彼らが日本に(本土に)くるにはパスポートが必要であった。
彼らは沖縄でそこそこに裕福な家の出であったはずだが
京都での生活はかなり慎ましかった。
そんな彼らはいつもチョコレートをお土産に
帰省から戻ってきていた。
米軍払い下げのジーパンを買ってもらったこともある。
日本ではジーパン(ジーンズではない)は作業ズボンであり、
なかなか買えなかった。
彼らの思いは「本土復帰」であった。
自由に本土を往き来したい、そのことを繰り返し語り
「沖縄返還」の集会やデモに参加していたようだ。
takarazima















直木賞受賞作品である。
沖縄の戦後、復帰前夜、復帰後、
三つの章に分けて、沖縄の人の
暮らし、思いがフィクションとはいえ、
史実に赤裸々になぞられている。
「戦果アギャー」と呼ばれる米軍から奪った
戦利品を生活困窮者へ配るグループのリーダー「オンちゃん」、
弟の「レイ」、親友の「グスク」、恋人の「ヤマコ」が
主な登場人物。

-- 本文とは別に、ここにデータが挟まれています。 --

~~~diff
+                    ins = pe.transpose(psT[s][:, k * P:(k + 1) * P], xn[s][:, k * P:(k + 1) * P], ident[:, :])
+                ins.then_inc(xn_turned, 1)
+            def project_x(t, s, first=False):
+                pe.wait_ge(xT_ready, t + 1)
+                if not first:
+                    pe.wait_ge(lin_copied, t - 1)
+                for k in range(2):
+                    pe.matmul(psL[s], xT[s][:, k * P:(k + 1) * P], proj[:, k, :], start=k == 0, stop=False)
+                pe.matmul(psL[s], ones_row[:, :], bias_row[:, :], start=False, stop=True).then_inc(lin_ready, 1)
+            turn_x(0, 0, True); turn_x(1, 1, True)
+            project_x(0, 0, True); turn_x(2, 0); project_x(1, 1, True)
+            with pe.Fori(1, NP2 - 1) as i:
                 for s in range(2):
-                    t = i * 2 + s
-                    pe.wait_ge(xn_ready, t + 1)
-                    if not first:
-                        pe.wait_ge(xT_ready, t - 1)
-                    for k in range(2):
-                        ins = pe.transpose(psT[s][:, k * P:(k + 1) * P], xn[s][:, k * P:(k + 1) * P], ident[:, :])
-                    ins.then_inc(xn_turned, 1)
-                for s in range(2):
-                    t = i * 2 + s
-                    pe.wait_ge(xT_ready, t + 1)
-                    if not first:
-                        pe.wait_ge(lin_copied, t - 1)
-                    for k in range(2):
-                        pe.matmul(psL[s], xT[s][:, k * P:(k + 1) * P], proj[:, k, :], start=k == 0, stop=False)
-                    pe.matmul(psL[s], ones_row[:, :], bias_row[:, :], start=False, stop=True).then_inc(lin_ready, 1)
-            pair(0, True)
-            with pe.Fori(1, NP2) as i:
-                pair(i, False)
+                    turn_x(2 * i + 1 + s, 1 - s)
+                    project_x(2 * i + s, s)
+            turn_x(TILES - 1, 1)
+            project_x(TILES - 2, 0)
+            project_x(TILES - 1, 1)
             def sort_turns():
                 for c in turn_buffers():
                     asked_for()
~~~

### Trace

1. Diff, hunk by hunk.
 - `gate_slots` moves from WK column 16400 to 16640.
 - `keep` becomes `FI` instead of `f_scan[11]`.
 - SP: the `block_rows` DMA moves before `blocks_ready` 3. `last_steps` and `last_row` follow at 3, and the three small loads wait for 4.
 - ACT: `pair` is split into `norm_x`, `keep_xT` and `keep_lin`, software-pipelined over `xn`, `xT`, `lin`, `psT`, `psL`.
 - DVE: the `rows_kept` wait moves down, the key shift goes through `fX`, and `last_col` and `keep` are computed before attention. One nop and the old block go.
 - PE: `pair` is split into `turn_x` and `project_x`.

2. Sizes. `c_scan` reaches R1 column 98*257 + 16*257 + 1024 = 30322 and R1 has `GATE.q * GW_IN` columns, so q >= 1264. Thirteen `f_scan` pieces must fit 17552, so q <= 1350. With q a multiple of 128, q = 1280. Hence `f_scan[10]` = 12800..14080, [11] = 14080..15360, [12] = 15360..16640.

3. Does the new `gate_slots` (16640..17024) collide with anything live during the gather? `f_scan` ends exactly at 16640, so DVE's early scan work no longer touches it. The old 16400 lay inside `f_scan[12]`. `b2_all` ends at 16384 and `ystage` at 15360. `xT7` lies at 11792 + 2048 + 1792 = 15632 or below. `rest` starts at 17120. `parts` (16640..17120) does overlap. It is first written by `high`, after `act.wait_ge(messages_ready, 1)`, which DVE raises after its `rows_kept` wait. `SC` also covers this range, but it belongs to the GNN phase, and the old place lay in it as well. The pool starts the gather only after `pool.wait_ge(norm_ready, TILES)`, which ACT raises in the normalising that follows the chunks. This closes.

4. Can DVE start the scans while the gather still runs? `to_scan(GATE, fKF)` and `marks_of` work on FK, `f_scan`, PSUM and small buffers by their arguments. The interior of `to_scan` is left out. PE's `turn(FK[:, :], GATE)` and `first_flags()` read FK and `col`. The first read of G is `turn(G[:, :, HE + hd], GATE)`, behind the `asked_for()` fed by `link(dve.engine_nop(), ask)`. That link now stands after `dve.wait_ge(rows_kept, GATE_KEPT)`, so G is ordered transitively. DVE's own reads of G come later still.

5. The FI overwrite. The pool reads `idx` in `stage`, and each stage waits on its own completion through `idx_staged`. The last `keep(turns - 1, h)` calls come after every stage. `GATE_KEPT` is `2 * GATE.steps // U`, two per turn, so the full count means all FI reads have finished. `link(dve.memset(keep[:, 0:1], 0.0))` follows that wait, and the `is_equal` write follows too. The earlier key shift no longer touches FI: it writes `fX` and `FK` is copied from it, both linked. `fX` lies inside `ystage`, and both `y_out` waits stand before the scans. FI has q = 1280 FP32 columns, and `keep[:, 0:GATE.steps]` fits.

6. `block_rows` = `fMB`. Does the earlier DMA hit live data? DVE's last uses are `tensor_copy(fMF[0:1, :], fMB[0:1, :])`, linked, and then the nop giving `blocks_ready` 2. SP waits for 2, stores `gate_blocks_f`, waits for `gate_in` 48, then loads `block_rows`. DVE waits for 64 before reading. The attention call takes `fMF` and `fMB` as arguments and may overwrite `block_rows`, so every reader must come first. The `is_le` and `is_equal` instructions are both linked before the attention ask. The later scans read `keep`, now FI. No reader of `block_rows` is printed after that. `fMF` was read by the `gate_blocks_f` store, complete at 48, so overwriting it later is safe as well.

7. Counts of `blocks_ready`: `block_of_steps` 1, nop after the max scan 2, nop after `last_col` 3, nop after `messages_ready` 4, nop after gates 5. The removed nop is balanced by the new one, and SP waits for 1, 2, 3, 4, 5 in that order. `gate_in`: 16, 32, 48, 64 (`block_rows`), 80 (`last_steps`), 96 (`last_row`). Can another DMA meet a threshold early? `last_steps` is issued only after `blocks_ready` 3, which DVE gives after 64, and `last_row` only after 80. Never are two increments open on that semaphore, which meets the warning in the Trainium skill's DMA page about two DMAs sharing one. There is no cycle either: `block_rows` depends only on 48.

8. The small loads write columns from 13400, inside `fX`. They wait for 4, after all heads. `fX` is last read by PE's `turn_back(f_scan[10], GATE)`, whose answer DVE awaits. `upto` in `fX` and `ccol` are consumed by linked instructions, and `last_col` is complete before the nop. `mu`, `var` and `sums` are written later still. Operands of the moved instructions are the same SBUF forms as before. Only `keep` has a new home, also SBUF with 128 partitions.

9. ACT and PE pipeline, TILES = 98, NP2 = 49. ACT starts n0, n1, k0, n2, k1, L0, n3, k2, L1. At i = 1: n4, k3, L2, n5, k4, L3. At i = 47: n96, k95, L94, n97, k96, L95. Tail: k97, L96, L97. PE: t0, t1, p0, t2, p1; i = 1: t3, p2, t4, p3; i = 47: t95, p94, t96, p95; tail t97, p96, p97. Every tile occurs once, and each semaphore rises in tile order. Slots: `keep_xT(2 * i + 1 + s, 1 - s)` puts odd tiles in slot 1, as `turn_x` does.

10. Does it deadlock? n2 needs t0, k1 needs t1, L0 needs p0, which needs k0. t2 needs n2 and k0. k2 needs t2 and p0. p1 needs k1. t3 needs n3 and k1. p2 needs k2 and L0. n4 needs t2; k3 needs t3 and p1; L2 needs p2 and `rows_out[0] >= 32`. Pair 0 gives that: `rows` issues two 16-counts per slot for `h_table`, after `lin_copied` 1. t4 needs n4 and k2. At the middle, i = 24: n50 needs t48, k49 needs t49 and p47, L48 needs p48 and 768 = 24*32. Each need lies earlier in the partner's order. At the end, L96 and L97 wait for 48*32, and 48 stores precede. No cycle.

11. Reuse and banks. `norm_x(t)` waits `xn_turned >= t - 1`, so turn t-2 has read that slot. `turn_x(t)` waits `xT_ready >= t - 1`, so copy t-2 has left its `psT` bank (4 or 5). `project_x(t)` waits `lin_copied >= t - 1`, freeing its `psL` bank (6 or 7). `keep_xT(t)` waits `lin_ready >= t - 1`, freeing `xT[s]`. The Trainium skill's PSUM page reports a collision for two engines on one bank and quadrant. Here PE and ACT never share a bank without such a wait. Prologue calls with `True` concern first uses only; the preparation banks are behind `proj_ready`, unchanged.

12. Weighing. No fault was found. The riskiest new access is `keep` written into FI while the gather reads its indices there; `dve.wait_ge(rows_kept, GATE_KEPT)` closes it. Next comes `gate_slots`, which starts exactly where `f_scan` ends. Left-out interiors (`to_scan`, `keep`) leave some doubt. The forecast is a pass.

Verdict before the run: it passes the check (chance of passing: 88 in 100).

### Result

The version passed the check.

なかでも「オンちゃん」は
人々からも神のように崇められていた。
その「オンちゃん」が米軍基地へ侵入した後、消える。
そこから3人の苦しい、逞しい生活が始まる。
「オンちゃん」への憧れと想いと
沖縄の戦後、復帰という時代が交錯する。
たとえば、「核なし、本土並み」復帰を叫ぶ
沖縄の人々を本土の政治家はまったく無視して
「復帰」が進んでいく。
この状況はまさにいまも同じである。
「辺野古反対」と叫んでも、
投票でそれが絶対多数になっても
本土はそれを無視している・・・。
沖縄はいまも戦後が続いているのだ。
この作家がそれを抉り出そうとしている。
スピード感溢れる、
エンターテイメントに優れた作品である。
しかも、沖縄の本質に迫っている物語である。
沖縄のいまと重ね合わせて読んでいきたい。

いま、学生時代を共に生きた
沖縄の友人がどうなっているか知らない。
彼らが語らなかったことが
この小説には溢れている。
それをあの友人だった2人と語ってみたい。